Sebagaimana telah dijelaskan sebelumnya bahwa pendidikan agama dalam keluarga diterapkan dengan keteladanan dan hal ini paling meyakinkan keberhasilan dalam membentuk dan mempersiapkan moral, spiritual dan sosial anak”.16 Sebab, Anak-anak akan meniru perilaku orang dewasa yang mereka amati, jika mereka mendapatkan kedua orang tuanya jujur, maka mereka akan tumbuh menjadi orang jujur. Keteladanan dalam pendidikan adalah merupakan metode aspek moral, spiritual dan etos sosial anak.
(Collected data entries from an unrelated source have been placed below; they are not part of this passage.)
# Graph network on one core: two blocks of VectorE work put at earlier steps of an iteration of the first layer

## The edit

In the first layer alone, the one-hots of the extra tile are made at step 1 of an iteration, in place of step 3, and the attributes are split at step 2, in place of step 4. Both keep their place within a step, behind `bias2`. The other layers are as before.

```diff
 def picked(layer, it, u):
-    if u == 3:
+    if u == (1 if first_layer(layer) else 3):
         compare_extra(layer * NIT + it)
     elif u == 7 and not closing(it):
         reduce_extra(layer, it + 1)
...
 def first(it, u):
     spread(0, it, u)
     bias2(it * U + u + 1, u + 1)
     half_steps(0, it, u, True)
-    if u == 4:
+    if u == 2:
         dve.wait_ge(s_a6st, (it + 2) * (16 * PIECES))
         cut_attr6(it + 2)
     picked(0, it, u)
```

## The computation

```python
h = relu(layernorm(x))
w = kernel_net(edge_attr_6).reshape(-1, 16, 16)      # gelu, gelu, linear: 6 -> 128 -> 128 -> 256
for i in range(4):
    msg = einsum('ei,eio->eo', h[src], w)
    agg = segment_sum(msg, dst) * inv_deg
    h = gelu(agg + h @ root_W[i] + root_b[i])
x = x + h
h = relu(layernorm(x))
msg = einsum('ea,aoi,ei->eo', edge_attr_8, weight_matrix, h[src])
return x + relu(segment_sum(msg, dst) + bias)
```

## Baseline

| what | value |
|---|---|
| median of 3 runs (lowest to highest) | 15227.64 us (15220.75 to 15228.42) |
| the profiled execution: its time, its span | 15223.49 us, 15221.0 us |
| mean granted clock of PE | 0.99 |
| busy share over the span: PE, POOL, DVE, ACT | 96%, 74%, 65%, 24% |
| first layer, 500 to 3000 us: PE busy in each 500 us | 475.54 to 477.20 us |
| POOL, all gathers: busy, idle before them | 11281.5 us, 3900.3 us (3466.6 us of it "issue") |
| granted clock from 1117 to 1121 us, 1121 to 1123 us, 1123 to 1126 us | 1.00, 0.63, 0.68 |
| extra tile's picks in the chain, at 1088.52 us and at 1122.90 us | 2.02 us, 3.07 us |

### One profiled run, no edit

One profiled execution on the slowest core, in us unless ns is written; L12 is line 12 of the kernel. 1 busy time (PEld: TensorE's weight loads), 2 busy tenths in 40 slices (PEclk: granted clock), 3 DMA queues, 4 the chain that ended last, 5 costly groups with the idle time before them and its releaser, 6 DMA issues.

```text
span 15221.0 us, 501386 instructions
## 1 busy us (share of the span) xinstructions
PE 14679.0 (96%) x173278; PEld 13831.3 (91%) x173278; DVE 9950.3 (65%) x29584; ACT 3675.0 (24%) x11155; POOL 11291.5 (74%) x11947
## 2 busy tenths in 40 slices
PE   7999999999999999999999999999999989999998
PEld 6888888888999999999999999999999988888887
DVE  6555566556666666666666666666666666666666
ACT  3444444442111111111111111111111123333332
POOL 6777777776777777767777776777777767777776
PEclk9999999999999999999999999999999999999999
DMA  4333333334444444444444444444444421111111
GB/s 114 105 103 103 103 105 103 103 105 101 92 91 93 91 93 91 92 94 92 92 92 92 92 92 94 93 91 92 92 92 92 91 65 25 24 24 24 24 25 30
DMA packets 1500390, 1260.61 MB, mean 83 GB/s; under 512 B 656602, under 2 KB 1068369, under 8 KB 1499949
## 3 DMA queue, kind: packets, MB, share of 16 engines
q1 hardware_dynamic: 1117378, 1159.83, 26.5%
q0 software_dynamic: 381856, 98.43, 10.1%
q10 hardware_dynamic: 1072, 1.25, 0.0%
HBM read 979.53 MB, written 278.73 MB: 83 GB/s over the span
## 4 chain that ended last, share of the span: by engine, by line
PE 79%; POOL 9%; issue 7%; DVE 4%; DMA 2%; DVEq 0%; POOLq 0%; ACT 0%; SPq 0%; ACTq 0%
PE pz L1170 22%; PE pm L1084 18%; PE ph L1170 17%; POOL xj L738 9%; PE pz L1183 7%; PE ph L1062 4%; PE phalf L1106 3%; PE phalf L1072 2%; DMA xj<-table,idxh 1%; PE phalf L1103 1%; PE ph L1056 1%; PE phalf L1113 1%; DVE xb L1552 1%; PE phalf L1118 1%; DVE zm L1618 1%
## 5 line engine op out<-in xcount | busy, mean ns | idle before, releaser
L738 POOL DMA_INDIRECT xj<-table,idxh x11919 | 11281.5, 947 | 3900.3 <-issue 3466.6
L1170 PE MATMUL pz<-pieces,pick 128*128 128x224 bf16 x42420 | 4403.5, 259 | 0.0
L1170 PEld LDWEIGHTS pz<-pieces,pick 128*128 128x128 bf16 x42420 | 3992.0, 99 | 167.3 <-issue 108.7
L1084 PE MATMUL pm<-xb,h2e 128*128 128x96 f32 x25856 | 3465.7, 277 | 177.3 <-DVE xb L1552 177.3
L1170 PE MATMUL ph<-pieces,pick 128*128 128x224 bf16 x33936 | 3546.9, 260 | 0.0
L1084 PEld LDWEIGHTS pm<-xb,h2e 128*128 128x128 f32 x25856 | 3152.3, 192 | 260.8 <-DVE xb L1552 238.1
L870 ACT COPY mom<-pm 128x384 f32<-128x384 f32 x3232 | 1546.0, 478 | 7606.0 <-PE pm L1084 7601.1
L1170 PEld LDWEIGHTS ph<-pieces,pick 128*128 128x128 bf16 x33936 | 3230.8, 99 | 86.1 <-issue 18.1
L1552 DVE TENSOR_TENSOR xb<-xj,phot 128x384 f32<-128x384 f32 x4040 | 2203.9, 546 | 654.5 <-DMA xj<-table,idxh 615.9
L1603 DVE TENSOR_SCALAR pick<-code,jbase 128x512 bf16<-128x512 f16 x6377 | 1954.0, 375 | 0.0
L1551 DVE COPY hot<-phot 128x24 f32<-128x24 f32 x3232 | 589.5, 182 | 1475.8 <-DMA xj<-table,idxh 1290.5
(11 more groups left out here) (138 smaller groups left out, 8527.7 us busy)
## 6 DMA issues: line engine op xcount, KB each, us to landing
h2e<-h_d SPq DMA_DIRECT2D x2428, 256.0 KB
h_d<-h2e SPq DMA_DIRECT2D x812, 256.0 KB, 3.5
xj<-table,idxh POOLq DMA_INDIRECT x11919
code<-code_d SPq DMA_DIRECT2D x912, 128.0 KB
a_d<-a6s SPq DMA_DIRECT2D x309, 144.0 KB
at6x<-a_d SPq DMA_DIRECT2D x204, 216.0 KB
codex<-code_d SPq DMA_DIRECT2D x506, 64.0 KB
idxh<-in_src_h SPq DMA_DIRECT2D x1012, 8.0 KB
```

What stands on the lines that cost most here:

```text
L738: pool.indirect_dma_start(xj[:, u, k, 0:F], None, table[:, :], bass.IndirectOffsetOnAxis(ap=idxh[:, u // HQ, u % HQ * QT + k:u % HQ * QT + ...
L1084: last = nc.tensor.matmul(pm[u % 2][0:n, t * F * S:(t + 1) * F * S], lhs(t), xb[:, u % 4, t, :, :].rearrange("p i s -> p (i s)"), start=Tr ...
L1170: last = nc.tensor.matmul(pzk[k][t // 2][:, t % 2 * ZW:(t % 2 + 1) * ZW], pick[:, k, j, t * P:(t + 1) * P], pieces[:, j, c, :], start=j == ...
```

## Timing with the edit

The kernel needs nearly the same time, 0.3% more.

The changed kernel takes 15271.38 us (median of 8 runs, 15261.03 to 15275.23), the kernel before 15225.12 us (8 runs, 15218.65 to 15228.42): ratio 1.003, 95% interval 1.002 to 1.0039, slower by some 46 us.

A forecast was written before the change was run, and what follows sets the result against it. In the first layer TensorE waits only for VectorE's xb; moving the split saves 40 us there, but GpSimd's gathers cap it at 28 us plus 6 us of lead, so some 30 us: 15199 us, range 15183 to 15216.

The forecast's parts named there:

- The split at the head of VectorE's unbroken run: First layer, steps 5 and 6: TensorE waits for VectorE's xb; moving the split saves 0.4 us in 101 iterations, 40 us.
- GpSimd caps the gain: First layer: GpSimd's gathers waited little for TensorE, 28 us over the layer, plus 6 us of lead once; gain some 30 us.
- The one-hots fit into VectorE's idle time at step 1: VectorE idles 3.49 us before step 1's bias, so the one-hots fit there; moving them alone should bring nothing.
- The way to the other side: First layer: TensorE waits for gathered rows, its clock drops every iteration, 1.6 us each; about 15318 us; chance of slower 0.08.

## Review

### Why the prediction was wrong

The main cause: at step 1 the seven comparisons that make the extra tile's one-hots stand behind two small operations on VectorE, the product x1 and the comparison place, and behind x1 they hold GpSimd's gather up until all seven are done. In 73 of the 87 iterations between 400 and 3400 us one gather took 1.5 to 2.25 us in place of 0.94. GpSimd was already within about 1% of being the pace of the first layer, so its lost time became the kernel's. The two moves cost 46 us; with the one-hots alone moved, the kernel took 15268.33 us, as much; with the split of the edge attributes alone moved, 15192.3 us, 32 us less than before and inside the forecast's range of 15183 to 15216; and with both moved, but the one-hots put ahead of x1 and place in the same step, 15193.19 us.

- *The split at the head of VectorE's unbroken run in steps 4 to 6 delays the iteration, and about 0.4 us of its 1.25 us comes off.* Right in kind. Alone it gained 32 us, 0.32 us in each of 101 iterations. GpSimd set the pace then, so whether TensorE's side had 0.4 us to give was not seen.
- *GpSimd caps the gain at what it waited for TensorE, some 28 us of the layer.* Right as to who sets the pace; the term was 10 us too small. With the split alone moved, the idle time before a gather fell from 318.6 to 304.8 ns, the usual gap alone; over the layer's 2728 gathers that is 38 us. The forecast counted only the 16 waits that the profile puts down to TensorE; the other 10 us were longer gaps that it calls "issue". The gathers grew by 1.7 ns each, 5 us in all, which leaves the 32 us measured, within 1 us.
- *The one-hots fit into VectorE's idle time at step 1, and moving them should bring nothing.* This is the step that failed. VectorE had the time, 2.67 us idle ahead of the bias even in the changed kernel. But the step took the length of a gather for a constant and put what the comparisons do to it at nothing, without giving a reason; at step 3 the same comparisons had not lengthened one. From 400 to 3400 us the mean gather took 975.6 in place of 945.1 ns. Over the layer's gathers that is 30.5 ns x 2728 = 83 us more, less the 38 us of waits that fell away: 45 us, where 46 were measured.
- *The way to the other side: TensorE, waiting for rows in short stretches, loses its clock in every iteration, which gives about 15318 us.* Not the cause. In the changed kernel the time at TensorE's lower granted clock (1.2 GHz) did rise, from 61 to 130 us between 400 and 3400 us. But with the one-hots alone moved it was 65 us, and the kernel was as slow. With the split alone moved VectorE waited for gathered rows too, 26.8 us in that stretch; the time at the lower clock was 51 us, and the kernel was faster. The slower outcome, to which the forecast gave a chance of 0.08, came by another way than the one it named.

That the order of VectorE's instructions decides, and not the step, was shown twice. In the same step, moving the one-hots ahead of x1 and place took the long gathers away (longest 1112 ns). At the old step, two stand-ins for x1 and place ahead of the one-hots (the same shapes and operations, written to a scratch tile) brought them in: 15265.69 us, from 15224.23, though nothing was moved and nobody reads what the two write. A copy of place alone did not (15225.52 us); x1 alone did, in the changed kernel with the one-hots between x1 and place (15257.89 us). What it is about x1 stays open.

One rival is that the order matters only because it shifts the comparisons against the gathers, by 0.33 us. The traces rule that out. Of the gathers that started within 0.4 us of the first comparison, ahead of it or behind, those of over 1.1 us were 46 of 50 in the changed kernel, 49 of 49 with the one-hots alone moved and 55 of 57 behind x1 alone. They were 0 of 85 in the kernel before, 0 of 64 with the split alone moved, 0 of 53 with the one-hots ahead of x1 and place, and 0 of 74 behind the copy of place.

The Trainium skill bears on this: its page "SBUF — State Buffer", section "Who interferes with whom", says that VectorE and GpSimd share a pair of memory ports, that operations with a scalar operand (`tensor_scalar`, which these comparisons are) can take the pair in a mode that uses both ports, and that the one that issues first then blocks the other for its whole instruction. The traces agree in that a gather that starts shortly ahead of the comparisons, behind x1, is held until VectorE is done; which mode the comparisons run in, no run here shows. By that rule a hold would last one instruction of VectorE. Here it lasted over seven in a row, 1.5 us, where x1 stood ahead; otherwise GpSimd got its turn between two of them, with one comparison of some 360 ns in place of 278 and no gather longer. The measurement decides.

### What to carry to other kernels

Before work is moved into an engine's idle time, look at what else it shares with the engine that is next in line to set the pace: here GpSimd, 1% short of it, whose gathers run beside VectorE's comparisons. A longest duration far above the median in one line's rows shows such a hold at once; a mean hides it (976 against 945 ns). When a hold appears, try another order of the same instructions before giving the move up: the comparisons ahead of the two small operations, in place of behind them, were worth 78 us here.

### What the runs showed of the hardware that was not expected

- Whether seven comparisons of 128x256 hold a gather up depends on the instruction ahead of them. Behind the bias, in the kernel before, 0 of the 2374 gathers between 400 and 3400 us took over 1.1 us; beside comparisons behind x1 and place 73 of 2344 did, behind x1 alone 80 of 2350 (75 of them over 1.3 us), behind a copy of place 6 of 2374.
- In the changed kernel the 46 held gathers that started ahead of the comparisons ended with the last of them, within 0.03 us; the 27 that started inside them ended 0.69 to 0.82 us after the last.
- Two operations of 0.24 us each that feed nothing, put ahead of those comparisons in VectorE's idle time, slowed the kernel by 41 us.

Hal ini karena pendidik adalah figur terbaik dalam pandangan anak, yang tindak-tanduk dan sopan santunnya disadari atau tidak akan ditiru anak.
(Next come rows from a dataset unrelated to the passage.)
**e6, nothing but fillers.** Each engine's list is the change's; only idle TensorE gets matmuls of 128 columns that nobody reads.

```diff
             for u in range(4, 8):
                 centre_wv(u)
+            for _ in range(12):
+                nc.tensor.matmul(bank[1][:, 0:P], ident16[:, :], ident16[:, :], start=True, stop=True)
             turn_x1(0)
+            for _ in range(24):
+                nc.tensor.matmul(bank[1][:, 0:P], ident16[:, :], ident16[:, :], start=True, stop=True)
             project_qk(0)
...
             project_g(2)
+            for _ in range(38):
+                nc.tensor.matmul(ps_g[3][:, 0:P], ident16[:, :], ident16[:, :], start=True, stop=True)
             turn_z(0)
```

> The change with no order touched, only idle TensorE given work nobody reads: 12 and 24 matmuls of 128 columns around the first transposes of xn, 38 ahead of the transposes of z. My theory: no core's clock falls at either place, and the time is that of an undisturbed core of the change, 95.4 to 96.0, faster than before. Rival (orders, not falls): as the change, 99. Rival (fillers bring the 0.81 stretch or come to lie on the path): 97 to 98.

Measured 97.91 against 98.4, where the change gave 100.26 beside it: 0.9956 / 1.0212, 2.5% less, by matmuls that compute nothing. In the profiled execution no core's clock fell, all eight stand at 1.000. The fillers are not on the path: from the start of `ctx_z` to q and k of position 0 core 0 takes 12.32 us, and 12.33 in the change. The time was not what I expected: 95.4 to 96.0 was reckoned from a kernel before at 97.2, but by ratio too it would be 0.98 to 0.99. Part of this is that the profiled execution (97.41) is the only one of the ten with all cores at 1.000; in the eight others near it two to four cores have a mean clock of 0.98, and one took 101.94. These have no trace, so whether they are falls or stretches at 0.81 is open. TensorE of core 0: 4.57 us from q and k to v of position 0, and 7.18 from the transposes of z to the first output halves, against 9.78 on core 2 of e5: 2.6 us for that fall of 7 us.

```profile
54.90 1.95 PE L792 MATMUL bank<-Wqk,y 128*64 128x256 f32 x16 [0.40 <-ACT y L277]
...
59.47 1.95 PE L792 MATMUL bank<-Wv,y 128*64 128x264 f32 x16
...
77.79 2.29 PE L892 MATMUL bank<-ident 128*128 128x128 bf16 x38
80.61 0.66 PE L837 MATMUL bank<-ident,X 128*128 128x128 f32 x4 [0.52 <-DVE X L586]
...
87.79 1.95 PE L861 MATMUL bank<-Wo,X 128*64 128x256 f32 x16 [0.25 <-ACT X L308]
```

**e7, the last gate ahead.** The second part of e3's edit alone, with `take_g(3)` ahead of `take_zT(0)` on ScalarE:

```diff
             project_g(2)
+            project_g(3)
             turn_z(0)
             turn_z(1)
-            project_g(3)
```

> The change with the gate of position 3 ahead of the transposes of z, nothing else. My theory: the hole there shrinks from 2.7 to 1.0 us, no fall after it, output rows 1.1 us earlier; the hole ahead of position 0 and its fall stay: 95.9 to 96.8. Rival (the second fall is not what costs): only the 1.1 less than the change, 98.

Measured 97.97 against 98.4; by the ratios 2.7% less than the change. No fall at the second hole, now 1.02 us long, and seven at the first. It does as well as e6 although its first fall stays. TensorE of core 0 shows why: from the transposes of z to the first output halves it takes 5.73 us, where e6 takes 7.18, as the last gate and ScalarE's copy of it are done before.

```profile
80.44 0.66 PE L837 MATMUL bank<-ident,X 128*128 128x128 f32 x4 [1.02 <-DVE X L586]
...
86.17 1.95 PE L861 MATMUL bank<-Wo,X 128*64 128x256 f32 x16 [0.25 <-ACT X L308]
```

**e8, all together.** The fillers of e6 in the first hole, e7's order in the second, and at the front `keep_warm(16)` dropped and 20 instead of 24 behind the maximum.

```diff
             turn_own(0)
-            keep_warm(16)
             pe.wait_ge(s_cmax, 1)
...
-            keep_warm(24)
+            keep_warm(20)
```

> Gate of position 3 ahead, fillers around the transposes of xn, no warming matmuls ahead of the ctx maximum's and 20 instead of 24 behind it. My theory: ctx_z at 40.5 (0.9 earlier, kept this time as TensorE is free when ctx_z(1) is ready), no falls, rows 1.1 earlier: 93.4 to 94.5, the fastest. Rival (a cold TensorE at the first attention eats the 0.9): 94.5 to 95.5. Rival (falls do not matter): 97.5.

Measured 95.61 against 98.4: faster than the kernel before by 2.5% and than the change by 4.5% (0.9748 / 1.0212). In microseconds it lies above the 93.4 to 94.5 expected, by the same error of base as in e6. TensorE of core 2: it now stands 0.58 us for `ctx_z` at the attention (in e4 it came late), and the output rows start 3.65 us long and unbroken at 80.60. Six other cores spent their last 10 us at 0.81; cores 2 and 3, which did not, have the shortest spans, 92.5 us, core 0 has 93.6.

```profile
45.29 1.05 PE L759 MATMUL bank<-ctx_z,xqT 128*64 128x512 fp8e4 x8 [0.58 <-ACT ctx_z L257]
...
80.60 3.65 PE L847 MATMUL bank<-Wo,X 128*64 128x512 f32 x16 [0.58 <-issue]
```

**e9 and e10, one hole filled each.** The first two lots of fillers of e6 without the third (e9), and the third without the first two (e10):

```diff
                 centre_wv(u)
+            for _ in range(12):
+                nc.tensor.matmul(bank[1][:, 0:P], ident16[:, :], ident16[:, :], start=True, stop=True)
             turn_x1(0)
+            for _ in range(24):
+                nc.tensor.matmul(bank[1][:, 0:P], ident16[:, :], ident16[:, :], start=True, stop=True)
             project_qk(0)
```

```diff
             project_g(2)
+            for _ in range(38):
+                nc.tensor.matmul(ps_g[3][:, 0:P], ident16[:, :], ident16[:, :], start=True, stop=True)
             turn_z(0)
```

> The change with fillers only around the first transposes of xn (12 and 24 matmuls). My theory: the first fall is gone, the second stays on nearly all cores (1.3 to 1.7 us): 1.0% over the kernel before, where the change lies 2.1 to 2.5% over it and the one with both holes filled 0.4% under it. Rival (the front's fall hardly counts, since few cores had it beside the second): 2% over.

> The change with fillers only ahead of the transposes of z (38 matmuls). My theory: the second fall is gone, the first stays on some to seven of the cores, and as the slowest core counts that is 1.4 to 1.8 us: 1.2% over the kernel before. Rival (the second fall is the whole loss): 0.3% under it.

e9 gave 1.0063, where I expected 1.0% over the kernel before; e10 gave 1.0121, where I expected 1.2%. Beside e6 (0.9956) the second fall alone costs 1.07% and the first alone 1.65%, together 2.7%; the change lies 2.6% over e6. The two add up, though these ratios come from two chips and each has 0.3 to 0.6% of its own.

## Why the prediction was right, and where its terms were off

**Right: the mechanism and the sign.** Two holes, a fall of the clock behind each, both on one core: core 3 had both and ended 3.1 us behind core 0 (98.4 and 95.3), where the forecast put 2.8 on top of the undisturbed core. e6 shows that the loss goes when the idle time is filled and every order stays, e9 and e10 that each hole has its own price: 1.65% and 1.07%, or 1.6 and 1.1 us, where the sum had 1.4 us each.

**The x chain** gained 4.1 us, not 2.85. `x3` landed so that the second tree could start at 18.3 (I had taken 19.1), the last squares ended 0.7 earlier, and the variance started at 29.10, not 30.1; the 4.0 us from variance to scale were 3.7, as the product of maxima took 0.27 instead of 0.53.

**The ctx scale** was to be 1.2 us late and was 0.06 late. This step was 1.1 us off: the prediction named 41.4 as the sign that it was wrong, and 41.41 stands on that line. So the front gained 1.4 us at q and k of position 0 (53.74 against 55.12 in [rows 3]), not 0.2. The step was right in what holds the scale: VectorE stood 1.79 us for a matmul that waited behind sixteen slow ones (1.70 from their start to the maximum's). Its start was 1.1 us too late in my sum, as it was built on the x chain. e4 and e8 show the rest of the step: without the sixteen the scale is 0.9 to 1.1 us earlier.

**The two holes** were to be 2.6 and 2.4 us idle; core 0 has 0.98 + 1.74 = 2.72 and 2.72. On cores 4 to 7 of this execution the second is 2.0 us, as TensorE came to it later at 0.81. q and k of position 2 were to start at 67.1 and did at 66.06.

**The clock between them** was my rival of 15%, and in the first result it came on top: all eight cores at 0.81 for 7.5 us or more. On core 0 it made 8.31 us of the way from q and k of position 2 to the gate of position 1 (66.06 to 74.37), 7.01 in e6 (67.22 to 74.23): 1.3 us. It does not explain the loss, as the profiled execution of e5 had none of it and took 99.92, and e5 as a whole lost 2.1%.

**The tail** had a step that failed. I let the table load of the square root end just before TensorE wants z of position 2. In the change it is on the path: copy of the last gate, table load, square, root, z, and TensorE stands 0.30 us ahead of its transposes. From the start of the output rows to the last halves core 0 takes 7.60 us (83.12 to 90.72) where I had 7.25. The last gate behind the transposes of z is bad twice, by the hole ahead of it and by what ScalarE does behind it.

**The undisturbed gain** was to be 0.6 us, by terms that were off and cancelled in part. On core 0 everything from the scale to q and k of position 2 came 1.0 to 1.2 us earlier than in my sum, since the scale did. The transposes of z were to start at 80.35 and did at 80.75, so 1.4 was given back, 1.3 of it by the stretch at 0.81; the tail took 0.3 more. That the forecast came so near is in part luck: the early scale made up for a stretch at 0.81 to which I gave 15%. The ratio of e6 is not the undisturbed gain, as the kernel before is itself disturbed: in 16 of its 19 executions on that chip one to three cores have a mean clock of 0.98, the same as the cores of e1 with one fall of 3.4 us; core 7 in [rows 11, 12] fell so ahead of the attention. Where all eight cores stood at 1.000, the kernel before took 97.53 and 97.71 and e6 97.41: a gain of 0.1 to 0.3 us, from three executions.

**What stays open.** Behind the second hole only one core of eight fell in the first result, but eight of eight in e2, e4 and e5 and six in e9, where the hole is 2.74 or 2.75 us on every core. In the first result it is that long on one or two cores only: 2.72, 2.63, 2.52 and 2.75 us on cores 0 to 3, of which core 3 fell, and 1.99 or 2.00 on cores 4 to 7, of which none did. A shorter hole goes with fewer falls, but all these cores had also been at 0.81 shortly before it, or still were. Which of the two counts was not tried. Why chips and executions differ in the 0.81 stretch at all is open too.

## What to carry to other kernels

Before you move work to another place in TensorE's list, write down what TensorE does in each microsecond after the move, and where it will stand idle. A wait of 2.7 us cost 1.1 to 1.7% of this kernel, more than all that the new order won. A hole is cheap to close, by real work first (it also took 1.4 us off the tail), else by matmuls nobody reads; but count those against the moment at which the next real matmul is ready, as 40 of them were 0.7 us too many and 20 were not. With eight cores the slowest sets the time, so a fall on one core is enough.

Hal-hal yang Berkaitan dengan teladan Trang Tua

Orang tua merupakan pemimpin dan figur yang dibanggakan untuk teladan anak-anak, hendaknya orang tua memperhatikan hal-hal sebagai berikut dalam pengembangan kepribadian anak.

a. Potensi Anak
Sangat perlu bagi orang tua untuk mengetahui dan memperhatikan sesuatu yang ada di dalam diri anak yaitu semacam warisan, warisan itu ada yang menamakan pembawaan. Firman Allah Swt:
Maka hadapkanlah wajahmu dengan Lurus kepada agama Allah; (tetaplah atas) fitrah Allah yang telah menciptakan manusia menurut fitrah itu. tidak ada peubahan pada fitrah Allah. (Itulah) agama yang lurus; tetapi kebanyakan manusia tidak mengetahui”. (QS Ar-Ruum:30)

Berdasarkan pada firman tersebut di atas, membuktikan bahwa anak sejak lahir telah dibekali oleh Allah fitrah atau pembawaan beragama. Dengan demikian jelaslah bahwa setelah anak lahir di dalam jiwa telah ada kesiapan untuk menerima pendidikan agama.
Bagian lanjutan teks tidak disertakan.